North Carolina Museum Of Art - Tours & Attractions - Raleigh, North Carolina



City: Raleigh, NC
Category: Tours & Attractions
Telephone: (919) 839-6262
Address: 2110 Blue Ridge Rd.

Description: The North Carolina Museum of Art’s new gallery space is a wondrous blend of thoughtful design and ambitious vision. From its anodized aluminum exterior to its glass walls and innovative use of muted sunlight, the 127,000-square-foot building seamlessly melds a grassy, wooded setting and a luminous interior. The stands of birch and magnolia, shimmer pools, and lily pond outside are visible through the glass walls, creating a natural backdrop for the museum’s varied permanent collection.

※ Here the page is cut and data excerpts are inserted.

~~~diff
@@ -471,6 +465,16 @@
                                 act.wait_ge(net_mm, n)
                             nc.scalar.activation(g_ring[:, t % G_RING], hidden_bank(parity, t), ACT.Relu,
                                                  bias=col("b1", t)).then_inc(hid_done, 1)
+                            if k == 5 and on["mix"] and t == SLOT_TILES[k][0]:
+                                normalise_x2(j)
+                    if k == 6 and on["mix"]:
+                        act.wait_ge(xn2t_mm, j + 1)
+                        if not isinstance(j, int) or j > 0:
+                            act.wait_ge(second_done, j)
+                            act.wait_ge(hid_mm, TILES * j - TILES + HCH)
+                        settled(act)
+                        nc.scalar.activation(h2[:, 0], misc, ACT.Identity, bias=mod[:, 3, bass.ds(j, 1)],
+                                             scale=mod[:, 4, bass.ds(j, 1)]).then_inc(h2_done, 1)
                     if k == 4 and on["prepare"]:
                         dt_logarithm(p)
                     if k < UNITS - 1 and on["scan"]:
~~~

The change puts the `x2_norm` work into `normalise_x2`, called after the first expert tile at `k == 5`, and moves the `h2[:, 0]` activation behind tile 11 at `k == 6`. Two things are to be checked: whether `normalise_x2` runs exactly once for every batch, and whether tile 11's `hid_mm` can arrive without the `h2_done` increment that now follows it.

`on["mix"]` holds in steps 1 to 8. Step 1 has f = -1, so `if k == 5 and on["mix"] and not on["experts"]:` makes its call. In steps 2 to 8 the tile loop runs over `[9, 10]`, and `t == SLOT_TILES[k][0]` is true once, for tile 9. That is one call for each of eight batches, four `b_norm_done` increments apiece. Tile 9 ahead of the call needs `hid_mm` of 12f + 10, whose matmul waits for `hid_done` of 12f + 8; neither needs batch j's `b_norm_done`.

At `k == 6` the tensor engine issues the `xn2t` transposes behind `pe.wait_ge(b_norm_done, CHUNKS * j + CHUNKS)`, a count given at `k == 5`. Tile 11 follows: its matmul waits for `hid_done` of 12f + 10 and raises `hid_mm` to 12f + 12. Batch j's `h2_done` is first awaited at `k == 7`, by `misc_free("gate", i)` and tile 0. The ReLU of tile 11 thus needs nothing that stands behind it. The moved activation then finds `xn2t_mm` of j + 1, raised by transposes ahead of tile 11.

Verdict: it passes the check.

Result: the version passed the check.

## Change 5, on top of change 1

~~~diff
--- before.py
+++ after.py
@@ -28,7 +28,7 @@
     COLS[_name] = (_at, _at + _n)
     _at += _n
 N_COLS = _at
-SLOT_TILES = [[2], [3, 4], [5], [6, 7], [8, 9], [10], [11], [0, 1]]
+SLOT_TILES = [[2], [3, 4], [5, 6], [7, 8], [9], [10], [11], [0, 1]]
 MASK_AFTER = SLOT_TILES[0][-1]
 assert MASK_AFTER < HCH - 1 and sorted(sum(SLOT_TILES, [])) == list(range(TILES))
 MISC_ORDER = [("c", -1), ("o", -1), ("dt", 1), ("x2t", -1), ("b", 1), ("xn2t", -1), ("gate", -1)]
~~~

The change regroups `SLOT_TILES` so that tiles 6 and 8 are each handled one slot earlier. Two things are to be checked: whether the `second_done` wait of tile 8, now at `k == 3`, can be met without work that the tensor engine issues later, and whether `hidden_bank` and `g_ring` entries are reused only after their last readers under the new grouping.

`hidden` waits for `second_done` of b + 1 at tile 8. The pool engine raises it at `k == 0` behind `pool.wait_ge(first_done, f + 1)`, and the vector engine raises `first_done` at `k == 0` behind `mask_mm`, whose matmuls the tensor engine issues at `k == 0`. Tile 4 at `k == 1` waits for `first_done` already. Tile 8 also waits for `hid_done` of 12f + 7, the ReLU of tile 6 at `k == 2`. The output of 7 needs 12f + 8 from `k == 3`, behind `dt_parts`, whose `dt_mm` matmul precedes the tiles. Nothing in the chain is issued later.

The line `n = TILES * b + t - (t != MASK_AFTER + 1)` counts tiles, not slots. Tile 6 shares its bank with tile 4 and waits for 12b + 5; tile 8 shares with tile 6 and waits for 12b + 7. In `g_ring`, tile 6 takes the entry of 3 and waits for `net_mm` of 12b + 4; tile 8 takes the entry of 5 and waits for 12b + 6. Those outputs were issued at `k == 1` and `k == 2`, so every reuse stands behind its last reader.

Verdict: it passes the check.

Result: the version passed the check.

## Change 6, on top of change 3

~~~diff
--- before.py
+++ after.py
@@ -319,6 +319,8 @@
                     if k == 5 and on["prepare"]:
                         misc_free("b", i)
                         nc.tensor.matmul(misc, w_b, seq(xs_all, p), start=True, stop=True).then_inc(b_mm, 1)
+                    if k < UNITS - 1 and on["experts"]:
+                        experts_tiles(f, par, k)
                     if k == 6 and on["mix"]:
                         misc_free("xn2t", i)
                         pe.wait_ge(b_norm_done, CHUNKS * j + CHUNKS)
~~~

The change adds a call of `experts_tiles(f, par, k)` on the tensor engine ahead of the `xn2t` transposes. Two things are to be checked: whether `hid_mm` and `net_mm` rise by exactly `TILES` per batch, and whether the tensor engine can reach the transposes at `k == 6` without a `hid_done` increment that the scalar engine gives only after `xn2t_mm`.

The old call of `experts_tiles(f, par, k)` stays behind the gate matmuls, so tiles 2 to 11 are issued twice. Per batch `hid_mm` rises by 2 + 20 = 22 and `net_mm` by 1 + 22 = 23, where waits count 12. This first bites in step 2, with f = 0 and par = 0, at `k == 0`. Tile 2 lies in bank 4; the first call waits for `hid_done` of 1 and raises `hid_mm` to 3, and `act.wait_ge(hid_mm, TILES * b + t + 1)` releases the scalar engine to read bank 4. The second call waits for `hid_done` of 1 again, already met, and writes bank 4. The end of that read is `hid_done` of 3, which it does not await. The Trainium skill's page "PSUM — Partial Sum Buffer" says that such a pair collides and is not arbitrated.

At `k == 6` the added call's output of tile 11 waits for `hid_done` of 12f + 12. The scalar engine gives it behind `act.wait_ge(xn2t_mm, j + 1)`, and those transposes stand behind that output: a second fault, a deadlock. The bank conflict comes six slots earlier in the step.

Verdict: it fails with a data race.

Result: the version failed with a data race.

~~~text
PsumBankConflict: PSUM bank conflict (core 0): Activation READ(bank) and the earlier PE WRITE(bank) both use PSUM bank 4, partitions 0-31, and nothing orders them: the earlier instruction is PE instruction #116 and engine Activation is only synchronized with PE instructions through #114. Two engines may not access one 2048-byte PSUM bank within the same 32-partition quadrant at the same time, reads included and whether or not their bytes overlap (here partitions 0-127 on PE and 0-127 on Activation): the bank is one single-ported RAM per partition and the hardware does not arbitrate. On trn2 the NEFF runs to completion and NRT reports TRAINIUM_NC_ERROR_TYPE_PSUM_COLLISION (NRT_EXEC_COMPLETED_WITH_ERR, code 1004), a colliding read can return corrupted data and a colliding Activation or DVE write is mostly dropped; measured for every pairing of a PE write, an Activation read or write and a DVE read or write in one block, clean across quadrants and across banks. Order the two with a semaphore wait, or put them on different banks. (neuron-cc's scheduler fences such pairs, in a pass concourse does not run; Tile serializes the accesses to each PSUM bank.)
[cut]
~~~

The open floor plan allows visitors to get a sense of the breadth of the collection from many vantage points, as its bright modern murals, European paintings, African textiles, and Egyptian artifacts can be glimpsed together. The new museum building complements the existing, adjacent 164-acre sculpture park. Crisscrossed by several trails, the sculpture park is part open meadow, part woods. Among the highlights are a series of 150-foot arches, a giant whirligig, a cloud chamber, and a pedestrian bridge that spans I-440 at the park’s perimeter. When it began the museum in 1947 with $1 million, North Carolina became the first state in the country to use public money to fund an art collection. Since then, the North Carolina Museum of Art’s permanent collection has grown to span 5,000 years and include 30 Rodin sculptures—the largest collection in the Southeast—one of the few galleries in the country dedicated to Judaica, and pieces from a range of renowned artists—Georgia O’Keeffe, Frank Stella, Jacob Lawrence, Thomas Hart Benton, Henry Moore, and Bill Viola among them.Admission to the museum is free, but tickets are required for the frequent touring exhibitions. It’s advisable to get tickets early, as crowds come from a radius of hundreds of miles. Popular exhibitions of previous seasons have included a retrospective of Monet in Normandy, an exploration of ancient Egyptian artifacts, and a collection of impressionist-era landscapes. The museum’s Blue Ridge Cafe serves fancy sandwiches and salads. As part of its mission as the state’s foremost purveyor of art, the museum offers regular programs for children and adults.